Round trip in Python

Description

The round trip python directory can be found in src/demonstrators/RoundTrip/Python/. This directory contains the source for the round trip and also the flood implementation.

The DDShub.py needs to be setup with a publishing and subscribing topic, acting as a hub. The RoundTrip.py and Flood.py act as the master and do not have to be setup. Here the publishing and subscribing topic are hard coded. So for one hub the subscribing topic and another hub the publishing topic are also fixed, which ‘connect’ to the master.

To setup a round trip of a master and three hubs the following needs to be configured.

./DDShub.py Master_Out <publish name hub1>
./DDShub.py <publish name hub1> <publish name hub2>
./DDShub.py <publish name hub2> Master_in
./RoundTrip.py

An example of this, for the hubs, is present in bash script run_L3.sh. To setup a flood the RoundTrip.py needs to be replaced with Flood.py.

Execution

Use DDShub.py to setup either a flood or round trip setup (see run_L3.sh for an example). To run the flood example:

./run_L3.sh
./Flood.py <number of messages to send>

for <number of messages to send> a value can be specified. If omitteda, a value of 1000 will be used.

To run the round trip example:

./run_L3.sh
./RoundTrip.py

The above will only do one run. For more accurate measurements multiple runs have to be made. This can be achieved by using a loop (script run_RoundTrip_10times.sh). This script also logs each output of a single run into a separate log file.

#!/bin/bash
i=1
while [ $i -le 10 ]
do
   ./RoundTrip.py > ~/RoundTrip_python_$i.log
   let "i = i + 1"
done

A similar script can also be created for executing flood 10 times, with the number of messages as argument.

#!/bin/bash
i=1
while [ $i -le 10 ]
do
   ./Flood.py $1 > ~/Flood_python_$i.log
   let "i = i + 1"
done

Measurements

For the measurements a setup has been chosen of four hubs of which one is the master doing all the measurements.

The measurements for the inter process communication (IPC) of the roundtrip and flood experiments have been gathered on a hp laptop, issued by Capgemini, and a Raspberry Pi, issued by the product owner. All the hubs run on the same hardware, either the laptop or the Raspberry Pi.

The measurements for the inter system communication (ISC) of the round trip and flood expirements have been gathered on both above mentioned hardware, for the IPC, and additionally an ethernet router. Two hubs run on the laptop, the master and hub 2, and two hubs run on the Raspberry Pi, hub 1 and hub 3. Since the communication will start at the master to hub 1, from hub 1 to hub2, from hub 2 to hub 3 and from hub 3 to the master, there is no inter process communication on either the laptop or the Raspberry Pi. There is only inter system communication.

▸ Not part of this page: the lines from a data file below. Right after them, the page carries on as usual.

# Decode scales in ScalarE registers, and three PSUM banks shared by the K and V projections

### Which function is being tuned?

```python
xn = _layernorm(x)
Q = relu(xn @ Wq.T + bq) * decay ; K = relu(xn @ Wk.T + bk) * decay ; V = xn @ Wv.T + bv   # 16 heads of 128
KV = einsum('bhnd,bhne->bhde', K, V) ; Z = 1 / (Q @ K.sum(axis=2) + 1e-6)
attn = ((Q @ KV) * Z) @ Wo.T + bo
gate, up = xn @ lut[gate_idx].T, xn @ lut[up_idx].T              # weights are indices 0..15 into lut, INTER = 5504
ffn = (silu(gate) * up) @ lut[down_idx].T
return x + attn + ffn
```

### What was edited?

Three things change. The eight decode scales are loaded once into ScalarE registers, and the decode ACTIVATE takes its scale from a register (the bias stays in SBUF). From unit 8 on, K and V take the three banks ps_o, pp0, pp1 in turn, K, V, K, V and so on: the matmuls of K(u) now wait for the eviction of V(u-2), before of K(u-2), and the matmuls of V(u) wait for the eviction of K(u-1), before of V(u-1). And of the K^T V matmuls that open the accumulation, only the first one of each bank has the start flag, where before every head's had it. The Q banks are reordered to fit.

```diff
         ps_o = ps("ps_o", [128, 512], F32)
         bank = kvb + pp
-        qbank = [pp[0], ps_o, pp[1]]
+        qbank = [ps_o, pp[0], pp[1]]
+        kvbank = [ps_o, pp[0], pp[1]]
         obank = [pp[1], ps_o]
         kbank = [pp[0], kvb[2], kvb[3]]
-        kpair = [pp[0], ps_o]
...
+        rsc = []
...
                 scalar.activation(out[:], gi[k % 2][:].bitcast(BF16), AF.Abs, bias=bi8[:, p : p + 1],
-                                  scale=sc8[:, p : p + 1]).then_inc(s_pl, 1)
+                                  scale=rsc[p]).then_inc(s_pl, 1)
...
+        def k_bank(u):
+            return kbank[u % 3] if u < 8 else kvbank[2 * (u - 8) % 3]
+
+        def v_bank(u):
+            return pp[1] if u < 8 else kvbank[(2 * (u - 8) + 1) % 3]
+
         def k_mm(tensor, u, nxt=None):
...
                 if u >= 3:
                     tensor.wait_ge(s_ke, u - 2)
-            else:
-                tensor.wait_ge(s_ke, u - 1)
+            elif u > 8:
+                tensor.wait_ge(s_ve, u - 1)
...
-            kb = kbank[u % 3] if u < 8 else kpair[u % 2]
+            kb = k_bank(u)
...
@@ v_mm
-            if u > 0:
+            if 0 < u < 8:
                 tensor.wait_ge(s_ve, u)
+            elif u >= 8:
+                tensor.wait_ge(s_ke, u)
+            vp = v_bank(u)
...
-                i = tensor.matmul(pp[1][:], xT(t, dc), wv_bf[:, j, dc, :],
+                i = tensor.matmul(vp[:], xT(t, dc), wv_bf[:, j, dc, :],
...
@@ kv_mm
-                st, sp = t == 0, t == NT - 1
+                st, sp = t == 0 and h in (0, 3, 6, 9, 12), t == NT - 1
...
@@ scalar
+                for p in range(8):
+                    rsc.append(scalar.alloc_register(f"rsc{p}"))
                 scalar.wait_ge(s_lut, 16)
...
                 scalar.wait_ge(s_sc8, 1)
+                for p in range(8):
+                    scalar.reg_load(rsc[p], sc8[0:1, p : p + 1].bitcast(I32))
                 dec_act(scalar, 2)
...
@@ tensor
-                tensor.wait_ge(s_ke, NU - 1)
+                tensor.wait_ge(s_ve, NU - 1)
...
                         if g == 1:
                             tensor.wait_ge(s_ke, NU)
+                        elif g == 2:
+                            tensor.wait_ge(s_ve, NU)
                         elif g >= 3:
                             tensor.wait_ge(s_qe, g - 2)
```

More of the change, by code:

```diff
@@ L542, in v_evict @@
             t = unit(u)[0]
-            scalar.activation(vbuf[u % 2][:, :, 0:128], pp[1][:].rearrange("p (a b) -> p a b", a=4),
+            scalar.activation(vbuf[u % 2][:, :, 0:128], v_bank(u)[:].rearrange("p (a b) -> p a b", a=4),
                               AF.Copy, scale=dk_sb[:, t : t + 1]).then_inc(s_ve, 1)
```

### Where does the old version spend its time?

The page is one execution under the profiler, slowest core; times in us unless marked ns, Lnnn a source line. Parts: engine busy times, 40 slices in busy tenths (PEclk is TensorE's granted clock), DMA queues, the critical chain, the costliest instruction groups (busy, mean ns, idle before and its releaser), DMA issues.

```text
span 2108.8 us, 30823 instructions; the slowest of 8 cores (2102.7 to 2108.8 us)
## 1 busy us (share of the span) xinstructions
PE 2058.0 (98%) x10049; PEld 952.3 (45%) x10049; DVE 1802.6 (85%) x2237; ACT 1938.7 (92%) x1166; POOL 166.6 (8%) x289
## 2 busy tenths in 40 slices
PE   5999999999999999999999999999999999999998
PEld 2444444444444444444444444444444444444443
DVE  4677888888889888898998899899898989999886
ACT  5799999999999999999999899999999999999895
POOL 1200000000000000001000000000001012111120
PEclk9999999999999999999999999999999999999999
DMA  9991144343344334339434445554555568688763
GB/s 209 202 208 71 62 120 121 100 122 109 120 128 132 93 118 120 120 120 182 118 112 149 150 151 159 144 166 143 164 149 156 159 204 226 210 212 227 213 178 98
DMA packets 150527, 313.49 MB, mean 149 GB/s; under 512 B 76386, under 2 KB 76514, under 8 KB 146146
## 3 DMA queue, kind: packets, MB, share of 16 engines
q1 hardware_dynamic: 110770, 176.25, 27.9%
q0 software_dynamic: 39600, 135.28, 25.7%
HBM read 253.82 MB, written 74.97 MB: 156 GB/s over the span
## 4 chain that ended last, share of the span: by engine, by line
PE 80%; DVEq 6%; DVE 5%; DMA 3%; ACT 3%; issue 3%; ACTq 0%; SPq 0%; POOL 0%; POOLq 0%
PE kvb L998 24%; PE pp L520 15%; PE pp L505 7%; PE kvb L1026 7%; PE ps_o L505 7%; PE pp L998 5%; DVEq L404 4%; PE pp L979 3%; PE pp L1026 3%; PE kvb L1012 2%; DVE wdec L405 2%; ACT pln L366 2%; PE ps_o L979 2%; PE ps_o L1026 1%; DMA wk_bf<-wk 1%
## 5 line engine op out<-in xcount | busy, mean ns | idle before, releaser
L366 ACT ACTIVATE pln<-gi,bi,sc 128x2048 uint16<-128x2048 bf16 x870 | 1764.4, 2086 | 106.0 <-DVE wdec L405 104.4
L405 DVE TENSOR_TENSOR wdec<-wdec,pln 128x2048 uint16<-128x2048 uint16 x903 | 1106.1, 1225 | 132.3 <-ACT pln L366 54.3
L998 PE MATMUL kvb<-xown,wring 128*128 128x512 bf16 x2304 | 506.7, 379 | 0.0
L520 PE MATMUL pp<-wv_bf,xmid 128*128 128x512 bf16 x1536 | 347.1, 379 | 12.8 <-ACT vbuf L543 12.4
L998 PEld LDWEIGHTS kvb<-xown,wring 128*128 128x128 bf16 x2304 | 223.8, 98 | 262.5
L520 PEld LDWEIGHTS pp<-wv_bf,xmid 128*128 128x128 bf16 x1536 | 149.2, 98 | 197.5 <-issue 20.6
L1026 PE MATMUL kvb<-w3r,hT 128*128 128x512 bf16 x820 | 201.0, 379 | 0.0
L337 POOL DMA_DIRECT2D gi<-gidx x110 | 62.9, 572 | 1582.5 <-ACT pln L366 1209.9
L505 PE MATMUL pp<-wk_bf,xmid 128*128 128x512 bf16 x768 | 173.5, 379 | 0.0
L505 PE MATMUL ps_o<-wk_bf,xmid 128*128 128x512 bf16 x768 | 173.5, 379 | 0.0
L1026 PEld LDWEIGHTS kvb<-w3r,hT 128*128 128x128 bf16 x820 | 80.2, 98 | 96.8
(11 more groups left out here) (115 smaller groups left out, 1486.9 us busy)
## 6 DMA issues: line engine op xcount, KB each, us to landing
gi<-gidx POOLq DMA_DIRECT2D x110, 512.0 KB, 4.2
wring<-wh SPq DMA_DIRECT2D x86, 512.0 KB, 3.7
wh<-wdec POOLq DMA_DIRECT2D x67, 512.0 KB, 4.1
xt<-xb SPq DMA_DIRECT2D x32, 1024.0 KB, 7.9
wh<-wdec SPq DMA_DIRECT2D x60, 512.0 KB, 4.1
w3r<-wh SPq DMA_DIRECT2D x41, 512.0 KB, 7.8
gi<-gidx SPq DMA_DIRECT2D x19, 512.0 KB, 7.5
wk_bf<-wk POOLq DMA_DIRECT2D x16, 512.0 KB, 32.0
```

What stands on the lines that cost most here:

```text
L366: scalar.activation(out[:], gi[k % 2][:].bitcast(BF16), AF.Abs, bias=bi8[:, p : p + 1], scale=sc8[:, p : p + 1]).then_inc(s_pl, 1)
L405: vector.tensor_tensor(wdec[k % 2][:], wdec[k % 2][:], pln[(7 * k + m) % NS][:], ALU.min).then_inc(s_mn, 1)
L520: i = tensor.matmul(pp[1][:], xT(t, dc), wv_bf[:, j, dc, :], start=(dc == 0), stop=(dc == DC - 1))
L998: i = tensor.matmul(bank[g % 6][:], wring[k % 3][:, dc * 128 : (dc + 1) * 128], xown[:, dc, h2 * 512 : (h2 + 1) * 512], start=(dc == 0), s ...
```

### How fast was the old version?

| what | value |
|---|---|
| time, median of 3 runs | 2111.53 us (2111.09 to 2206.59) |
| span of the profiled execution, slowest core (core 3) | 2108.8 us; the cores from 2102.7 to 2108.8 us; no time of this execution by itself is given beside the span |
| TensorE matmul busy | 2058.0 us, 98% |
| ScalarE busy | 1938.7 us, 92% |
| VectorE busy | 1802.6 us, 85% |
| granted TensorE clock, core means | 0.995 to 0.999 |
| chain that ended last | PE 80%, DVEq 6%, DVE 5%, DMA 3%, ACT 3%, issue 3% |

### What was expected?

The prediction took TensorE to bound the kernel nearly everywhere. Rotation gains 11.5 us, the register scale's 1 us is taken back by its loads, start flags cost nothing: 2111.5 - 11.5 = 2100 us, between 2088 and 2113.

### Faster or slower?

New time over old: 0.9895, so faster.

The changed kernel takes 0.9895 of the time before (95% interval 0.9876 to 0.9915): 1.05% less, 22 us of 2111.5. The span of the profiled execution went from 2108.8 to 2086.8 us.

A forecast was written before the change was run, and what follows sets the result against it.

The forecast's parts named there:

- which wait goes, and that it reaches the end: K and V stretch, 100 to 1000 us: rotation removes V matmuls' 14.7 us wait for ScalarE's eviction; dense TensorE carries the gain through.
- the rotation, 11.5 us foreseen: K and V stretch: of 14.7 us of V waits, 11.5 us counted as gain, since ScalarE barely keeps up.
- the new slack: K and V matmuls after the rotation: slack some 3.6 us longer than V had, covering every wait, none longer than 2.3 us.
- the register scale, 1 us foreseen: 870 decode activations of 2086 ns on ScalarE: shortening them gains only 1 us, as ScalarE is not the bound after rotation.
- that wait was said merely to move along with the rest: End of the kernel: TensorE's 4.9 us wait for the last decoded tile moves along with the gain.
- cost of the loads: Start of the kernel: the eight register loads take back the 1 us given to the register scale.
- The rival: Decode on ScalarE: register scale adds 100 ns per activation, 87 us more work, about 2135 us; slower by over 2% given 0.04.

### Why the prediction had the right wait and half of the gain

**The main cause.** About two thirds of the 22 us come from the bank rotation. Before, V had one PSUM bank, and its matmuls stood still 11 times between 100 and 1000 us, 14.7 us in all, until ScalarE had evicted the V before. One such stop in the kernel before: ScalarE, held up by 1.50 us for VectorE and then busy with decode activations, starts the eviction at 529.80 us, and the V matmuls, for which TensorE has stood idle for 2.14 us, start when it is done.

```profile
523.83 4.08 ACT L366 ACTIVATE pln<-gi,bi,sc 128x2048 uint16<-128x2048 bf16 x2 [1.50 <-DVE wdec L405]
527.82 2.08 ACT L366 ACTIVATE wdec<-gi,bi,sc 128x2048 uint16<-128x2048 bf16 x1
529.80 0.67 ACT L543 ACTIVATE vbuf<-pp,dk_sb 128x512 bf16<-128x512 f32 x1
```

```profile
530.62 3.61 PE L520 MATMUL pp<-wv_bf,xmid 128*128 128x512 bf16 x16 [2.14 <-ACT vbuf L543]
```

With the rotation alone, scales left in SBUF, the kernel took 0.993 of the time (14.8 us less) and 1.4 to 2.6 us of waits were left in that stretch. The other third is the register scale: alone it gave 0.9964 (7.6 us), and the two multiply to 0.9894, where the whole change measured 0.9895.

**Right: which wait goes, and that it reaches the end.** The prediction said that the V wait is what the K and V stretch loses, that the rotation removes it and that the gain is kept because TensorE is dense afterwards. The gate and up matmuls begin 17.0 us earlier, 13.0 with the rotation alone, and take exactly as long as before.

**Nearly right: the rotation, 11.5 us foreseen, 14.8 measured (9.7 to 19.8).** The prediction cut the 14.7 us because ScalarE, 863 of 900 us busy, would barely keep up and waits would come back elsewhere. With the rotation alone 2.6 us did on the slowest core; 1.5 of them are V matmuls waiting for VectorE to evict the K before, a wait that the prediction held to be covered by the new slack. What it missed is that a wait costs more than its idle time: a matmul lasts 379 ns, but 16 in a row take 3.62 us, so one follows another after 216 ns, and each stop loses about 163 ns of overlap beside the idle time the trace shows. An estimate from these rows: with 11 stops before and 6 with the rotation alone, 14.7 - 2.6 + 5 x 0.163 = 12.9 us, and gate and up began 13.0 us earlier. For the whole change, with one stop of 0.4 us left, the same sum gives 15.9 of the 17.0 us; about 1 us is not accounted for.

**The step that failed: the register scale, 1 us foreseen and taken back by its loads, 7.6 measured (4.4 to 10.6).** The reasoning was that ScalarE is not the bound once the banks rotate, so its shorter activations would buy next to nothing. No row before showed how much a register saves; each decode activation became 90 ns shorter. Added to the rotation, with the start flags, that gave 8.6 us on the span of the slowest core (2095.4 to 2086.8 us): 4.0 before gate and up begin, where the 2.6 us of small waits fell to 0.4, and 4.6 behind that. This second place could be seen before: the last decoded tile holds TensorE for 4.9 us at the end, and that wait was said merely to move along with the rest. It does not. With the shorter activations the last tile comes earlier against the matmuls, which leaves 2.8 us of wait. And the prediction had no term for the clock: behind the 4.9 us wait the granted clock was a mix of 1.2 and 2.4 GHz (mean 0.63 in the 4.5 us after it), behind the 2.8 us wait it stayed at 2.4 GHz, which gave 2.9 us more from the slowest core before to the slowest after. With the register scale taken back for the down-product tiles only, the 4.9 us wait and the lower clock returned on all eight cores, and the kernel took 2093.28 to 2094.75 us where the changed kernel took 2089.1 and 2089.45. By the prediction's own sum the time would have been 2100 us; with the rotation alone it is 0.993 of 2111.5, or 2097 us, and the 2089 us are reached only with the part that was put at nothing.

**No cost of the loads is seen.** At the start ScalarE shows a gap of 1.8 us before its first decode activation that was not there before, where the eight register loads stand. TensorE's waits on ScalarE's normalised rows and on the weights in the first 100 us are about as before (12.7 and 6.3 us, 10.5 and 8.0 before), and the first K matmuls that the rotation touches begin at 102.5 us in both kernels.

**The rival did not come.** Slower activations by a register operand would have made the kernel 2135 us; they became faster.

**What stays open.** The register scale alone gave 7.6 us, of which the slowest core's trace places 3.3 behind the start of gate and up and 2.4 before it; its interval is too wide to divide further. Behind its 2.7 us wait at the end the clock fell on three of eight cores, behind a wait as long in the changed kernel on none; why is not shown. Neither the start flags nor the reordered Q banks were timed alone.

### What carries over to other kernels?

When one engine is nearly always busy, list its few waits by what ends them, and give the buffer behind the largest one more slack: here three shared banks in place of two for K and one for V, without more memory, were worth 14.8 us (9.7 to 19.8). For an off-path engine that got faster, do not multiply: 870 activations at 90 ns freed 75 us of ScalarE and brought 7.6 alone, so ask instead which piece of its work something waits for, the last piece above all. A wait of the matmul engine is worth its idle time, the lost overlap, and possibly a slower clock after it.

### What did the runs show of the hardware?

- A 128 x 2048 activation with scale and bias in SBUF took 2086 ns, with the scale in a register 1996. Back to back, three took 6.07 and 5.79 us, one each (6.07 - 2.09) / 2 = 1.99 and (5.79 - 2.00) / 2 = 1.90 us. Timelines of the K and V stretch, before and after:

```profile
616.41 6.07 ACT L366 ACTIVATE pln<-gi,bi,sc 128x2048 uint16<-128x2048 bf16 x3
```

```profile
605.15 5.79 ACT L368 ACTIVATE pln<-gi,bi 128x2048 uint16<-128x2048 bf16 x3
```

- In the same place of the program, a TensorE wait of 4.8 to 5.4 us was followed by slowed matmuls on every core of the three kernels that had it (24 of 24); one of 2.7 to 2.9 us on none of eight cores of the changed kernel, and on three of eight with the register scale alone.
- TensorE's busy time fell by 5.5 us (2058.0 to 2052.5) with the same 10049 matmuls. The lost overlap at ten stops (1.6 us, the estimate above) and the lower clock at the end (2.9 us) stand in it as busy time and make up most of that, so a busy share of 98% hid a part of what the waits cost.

Specifications of the hardware: HP laptop: HP Elitebook 850GS, Intel i7-8650 CPU @ 1,9 GHz 2,11 GHz Raspberry Pi: Raspberry Pi 3 Model B v1.2, Broadcomm BCM2837 CPU @ 1,2 GHz Ethernet router: Netgear WGR614 v7

For the round trip several runs have been performed, with the averages as the following result:

  Round trip (ms)
run 1 run 2 run 3 run 4 run 5
HP laptop (IPC) 1,357 1,549 1,534 1,689 1,484
Raspberry Pi (IPC) 8,623 8,775 8,705 8,718 8,574
laptop & Pi (ISC) 7,691 7,822 7,825 7,599 8,126
Average time in ms for a round trip

For the ISC measurements the expected time for a round trip would be roughly: “(Raspberry Pi(IPC) + HP laptop (IPC))/2”, which is approximately 5 ms. However, based on the figures above there is a difference of around 2,5 to 3,1 ms. This time difference is consumed by the router, since this hardware has been added to the configuration.

For the flood also several runs have been performed, with the averages of all runs per different number of messages as the following result: (The time measured is the time it takes from sending the first message and receiving the last message)

  Flood (s), x 1000 messages
1 10 100 1000
HP laptop (IPC) 0,6 4,6 56,1 578,5
Raspberry Pi (IPC) 3,2 31,6 321,5 3480,1
laptop & Pi (ISC) 2,7 24,7 235,5 2291,7
Average time in s for a # of messages (1000, 10.000, 100.000, 1.000.000)

From the flood measurements a linear pattern can be deducted for both hardware (IPC), although this was not expected for the runs on the Raspberry Pi, which has no active cooling system. The same linear pattern can also be seen for the ISC measurement.